• [Task details] For each line in the material below that holds "calls", copy that line.

***** Information given

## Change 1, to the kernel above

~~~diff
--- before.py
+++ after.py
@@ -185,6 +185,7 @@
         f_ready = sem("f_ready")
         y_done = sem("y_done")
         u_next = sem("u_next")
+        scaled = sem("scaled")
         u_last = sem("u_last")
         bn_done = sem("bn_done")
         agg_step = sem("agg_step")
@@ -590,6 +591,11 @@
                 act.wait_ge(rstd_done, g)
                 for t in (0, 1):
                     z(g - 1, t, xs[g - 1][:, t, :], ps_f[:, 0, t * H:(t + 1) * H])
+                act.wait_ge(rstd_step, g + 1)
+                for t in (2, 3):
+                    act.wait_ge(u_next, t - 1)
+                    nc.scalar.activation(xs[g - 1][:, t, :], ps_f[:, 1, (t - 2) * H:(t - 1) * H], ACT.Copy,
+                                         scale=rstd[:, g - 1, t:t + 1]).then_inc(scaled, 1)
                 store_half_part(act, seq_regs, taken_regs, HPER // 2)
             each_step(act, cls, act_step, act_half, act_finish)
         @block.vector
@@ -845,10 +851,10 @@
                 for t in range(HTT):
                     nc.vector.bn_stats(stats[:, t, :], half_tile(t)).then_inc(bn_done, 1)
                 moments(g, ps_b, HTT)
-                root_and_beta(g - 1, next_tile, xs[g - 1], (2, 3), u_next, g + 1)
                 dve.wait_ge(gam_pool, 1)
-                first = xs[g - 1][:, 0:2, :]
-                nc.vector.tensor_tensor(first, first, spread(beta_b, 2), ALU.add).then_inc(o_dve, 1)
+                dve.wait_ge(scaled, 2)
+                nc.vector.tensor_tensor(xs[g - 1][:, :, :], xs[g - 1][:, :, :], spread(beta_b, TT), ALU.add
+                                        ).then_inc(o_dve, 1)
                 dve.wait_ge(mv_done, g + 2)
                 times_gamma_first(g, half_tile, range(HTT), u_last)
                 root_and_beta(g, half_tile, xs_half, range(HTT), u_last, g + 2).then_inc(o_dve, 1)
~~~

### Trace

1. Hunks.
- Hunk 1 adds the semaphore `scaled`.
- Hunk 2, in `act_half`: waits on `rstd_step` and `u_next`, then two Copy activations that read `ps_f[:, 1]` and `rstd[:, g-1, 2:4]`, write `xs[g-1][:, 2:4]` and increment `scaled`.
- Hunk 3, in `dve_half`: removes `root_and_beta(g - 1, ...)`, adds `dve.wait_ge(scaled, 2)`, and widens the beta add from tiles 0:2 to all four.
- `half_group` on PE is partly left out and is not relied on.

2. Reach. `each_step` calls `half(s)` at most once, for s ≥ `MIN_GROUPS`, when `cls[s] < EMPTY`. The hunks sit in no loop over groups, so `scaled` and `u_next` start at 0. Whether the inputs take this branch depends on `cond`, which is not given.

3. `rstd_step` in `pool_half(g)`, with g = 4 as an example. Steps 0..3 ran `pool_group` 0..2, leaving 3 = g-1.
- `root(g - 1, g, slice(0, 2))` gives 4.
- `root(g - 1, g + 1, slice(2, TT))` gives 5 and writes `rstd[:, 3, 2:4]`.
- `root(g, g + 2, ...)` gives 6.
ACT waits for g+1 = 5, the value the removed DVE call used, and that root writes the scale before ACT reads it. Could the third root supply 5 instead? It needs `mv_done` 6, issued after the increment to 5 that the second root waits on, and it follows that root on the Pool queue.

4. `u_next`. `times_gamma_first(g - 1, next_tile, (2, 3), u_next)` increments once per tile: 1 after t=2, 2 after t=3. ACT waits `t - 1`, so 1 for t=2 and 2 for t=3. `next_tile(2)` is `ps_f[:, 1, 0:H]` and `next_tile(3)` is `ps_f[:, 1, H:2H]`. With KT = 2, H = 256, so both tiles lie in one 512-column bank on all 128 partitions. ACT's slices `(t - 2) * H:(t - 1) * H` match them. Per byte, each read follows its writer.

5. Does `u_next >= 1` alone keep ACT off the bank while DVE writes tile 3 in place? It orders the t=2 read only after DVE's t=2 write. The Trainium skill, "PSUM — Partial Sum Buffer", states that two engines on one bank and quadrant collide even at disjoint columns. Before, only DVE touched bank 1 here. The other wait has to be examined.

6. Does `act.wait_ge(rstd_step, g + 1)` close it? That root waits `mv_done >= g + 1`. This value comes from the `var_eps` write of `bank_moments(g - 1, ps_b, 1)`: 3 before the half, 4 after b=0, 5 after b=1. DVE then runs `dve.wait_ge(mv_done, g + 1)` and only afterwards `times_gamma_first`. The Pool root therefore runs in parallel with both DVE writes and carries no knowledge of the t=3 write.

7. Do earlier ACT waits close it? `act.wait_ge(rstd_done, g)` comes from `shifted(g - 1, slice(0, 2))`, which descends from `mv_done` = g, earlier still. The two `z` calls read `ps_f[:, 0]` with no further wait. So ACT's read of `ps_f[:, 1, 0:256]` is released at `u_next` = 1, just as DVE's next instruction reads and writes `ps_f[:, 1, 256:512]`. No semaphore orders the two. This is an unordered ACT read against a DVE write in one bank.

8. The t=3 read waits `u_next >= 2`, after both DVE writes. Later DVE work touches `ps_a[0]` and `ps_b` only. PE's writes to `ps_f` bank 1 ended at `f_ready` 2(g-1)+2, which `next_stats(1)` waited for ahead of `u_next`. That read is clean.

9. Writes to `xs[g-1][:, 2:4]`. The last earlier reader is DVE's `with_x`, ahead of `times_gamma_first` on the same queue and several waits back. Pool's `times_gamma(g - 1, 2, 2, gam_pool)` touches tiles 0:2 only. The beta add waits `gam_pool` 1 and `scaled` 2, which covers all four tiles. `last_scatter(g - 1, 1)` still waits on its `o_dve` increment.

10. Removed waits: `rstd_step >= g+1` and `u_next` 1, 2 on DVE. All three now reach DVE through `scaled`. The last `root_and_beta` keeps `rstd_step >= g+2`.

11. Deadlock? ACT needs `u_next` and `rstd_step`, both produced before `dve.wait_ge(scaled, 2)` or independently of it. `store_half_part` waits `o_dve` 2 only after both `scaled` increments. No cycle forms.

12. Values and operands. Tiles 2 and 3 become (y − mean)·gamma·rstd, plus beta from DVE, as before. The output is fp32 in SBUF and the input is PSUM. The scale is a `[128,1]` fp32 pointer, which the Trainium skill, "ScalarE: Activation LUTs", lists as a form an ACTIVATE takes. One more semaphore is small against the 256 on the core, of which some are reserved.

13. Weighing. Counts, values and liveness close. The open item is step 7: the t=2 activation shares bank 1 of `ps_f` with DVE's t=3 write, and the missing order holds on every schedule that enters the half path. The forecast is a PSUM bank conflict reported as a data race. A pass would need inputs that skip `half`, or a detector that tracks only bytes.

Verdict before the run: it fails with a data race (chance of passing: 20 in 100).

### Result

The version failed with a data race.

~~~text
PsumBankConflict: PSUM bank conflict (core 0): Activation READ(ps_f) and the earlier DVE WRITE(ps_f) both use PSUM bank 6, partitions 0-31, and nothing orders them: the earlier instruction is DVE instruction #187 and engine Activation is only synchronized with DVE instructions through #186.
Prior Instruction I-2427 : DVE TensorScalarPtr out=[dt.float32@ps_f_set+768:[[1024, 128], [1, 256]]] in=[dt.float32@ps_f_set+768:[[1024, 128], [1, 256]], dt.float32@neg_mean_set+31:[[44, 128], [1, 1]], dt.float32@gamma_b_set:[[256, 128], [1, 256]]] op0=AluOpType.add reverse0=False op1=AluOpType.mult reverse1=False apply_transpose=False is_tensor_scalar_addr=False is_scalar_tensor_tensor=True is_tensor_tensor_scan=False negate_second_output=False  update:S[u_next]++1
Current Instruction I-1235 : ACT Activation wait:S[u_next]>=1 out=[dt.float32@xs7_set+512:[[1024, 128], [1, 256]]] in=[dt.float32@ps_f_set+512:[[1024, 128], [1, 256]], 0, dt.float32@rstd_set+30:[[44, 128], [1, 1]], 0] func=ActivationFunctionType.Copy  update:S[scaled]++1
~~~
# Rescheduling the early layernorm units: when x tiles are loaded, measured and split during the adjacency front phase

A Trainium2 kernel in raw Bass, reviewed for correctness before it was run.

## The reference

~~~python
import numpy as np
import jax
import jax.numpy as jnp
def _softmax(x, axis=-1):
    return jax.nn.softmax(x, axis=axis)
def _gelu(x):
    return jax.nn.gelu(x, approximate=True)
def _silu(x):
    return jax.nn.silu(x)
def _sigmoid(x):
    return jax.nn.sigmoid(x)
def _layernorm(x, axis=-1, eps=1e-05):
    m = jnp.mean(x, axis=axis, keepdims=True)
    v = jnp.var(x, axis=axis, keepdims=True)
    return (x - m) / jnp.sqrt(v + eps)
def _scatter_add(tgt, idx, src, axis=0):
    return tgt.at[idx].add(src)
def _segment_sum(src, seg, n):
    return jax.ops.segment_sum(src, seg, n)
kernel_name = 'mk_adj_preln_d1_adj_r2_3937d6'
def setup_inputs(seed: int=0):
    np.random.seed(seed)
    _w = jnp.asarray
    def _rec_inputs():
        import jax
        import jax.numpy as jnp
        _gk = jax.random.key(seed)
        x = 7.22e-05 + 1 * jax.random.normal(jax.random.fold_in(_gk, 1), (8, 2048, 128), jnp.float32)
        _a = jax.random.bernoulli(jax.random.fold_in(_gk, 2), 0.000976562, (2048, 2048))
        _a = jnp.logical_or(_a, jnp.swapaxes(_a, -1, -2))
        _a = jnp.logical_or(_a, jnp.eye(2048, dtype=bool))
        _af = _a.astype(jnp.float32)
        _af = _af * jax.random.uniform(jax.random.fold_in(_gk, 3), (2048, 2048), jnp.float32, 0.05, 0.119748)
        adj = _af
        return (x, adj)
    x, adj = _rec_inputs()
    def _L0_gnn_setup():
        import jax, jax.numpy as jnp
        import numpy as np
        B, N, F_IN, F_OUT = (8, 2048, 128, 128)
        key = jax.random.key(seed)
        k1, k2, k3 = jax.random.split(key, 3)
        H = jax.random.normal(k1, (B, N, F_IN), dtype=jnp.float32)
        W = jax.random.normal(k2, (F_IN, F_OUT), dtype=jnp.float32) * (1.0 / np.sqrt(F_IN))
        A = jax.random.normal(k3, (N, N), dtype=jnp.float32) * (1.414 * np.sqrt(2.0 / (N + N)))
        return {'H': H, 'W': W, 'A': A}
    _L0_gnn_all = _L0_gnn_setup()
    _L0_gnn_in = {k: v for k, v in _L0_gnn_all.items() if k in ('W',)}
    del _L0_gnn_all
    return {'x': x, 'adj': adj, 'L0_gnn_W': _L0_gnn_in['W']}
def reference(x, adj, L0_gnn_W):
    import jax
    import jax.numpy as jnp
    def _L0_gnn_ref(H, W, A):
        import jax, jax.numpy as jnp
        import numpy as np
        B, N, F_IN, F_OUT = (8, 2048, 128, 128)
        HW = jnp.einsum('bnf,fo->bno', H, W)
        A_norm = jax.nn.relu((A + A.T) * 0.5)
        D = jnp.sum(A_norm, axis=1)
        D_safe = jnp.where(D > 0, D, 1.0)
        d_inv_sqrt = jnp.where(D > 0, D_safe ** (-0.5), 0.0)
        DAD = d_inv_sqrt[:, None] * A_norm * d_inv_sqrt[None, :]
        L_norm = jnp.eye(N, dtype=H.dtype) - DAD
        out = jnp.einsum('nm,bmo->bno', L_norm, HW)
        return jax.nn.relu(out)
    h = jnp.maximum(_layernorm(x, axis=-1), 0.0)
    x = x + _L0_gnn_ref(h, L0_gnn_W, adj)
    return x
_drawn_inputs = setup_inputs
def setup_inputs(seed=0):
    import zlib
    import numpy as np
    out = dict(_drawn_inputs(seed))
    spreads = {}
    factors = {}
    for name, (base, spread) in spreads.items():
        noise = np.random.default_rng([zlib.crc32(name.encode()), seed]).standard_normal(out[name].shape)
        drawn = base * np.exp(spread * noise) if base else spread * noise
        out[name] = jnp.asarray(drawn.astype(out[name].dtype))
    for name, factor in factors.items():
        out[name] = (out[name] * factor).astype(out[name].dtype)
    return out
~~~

**********

• [Result below]
2. Reach. `each_step` calls `half(s)` at most once, for s ≥ `MIN_GROUPS`, when `cls[s] < EMPTY`. The hunks sit in no loop over groups, so `scaled` and `u_next` start at 0. Whether the inputs take this branch depends on `cond`, which is not given.
7. Do earlier ACT waits close it? `act.wait_ge(rstd_done, g)` comes from `shifted(g - 1, slice(0, 2))`, which descends from `mv_done` = g, earlier still. The two `z` calls read `ps_f[:, 0]` with no further wait. So ACT's read of `ps_f[:, 1, 0:256]` is released at `u_next` = 1, just as DVE's next instruction reads and writes `ps_f[:, 1, 256:512]`. No semaphore orders the two. This is an unordered ACT read against a DVE write in one bank.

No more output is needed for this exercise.